A infra-estrutura de Gaza foi em grande parte destruída pelos intensos bombardeamentos israelitas após o ataque do Hamas em 7 de Outubro de 2023. (Reuters: Mahmoud Issa)
O ponto de discórdia para Israel é a inclusão do ministro dos Negócios Estrangeiros turco, Hakan Fidan, e do diplomata catariano, Ali Al-Thawadi, no comité. Ambos os países têm criticado fortemente a conduta de Israel em Gaza durante a guerra.
O líder israelense disse que reclamaria aos Estados Unidos sobre o seu envolvimento.
Refém de 7 de outubro ainda não foi devolvido
O governo tecnocrata liderado pelos palestinos, que a Casa Branca chamou de Comitê Nacional para a Administração de Gaza, reuniu-se pela primeira vez no Cairo no fim de semana.

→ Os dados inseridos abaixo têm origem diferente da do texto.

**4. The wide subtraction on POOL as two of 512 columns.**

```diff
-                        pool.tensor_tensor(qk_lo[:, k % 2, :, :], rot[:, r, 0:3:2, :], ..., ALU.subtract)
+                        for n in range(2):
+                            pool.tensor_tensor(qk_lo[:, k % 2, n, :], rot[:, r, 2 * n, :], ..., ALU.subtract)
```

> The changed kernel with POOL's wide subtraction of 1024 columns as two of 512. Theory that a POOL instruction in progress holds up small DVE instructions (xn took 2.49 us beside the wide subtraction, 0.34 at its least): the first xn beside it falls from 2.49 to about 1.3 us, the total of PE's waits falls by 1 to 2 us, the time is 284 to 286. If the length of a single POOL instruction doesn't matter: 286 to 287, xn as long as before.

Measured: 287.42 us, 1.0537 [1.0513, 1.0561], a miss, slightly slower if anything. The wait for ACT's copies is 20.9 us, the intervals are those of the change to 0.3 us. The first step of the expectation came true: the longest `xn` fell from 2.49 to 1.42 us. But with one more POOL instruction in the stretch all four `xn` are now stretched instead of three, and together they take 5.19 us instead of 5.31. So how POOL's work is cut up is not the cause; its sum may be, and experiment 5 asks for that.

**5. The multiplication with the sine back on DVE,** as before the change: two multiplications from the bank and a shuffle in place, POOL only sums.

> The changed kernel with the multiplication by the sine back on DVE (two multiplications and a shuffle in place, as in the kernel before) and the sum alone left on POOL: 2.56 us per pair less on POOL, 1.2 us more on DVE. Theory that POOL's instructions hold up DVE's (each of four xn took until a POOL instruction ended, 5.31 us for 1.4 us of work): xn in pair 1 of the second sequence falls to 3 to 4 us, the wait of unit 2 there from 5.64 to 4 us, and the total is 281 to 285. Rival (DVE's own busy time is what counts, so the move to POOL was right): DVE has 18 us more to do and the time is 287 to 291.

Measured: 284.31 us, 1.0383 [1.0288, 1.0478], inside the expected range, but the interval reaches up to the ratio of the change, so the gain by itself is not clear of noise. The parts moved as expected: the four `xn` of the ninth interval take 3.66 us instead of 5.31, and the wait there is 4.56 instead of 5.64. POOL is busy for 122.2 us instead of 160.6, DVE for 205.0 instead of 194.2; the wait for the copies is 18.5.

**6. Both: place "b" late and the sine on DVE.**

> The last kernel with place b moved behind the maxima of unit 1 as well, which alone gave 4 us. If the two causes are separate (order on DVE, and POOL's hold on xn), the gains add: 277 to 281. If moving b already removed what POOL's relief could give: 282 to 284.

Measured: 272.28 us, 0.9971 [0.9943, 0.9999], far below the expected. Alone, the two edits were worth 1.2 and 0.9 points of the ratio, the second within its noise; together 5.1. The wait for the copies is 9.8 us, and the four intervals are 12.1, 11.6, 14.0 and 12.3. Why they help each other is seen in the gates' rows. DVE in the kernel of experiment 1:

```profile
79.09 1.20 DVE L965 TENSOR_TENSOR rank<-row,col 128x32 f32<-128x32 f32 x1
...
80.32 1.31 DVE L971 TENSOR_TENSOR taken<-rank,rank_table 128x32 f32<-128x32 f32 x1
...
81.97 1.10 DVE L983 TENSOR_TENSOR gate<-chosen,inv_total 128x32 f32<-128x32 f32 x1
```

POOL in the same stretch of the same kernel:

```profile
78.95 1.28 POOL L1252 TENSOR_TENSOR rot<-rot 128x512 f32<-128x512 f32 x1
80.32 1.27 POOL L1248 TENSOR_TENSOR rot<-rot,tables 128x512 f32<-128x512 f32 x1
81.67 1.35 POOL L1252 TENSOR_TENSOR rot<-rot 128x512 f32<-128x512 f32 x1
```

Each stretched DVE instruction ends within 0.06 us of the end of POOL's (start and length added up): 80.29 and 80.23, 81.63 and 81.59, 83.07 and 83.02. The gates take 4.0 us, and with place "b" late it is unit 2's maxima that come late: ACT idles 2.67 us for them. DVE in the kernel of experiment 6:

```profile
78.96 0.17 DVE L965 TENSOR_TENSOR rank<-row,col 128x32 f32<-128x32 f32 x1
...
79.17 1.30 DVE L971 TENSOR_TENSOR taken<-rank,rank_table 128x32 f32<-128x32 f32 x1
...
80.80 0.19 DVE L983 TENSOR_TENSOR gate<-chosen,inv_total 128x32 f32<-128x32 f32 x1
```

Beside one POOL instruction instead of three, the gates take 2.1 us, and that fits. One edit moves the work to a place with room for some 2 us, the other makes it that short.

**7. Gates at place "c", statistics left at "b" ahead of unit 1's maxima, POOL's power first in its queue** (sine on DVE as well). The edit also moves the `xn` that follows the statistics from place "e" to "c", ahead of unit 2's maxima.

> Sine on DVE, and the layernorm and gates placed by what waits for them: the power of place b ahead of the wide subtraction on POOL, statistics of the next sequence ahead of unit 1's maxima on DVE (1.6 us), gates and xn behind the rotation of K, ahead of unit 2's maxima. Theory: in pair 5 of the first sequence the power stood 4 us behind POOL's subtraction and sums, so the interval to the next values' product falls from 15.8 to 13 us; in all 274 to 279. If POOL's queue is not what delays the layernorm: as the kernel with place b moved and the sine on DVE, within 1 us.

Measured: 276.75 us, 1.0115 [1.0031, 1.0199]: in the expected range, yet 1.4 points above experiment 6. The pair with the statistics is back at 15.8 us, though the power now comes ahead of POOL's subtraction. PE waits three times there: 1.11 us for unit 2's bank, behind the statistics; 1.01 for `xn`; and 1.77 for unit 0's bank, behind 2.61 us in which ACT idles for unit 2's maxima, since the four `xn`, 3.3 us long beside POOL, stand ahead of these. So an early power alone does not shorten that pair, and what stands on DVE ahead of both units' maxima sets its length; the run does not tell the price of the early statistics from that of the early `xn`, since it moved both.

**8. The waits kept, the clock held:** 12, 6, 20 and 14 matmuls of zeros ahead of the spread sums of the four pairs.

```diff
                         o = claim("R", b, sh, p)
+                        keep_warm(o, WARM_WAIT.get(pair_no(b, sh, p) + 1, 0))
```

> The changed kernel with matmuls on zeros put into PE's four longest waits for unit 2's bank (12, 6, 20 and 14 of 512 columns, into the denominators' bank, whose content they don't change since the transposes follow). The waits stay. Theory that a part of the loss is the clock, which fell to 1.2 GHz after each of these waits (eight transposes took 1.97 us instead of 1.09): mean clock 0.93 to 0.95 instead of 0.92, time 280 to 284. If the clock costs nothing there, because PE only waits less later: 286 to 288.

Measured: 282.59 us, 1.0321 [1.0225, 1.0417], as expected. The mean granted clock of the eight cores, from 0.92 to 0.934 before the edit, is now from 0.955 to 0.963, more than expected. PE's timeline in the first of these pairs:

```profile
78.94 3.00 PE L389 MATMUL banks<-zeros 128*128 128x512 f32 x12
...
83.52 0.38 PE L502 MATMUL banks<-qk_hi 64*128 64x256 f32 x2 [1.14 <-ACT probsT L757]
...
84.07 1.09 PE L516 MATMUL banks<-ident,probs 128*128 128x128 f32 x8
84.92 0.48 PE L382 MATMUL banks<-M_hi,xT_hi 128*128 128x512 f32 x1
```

É liderado por Ali Shaath, antigo vice-ministro da Autoridade Palestiniana, que controla partes da Cisjordânia. Espera-se que o Hamas entregue a governação da faixa ao comité, como parte do acordo.
Tanto Israel como o Hamas acusaram-se mutuamente, em múltiplas ocasiões, de violar o cessar-fogo em Gaza.
As autoridades de saúde palestinas na faixa dizem que mais de 460 pessoas foram mortas em Gaza desde que o cessar-fogo aparentemente entrou em vigor em 10 de outubro do ano passado e mais de 1.200 ficaram feridas.
Israel acusou o Hamas de atacar as tropas israelenses e de se recusar a entregar rapidamente os restos mortais de reféns israelenses mortos como parte do acordo.
Quando o cessar-fogo foi acordado, havia 20 reféns israelitas vivos e 28 mortos em Gaza. Agora só falta um: o policial Ran Gvili.
Na noite de sábado, centenas de pessoas reuniram-se em frente à antiga escola de Gvili, perto de Be'er Sheva, no sul de Israel, para mostrar o seu apoio e exigir que ele regressasse a Israel antes do início da “Fase Dois”.
“Não é coincidência que Ran seja o último”, disse seu pai, Itzik, à multidão.
“Desde o momento em que soubemos que ele havia sido levado, dissemos que ele colocaria todos os outros em primeiro lugar, como sempre fez.
“No dia 7 de outubro e ao longo de sua vida, Ran uniu pessoas de todas as divisões.
“Hoje, a unidade que vemos aqui, com pessoas de esquerda e direita unidas por ele, reflete exatamente quem é Ran e o país com que sonhou: um país construído com base no cuidado, na conexão e no amor.”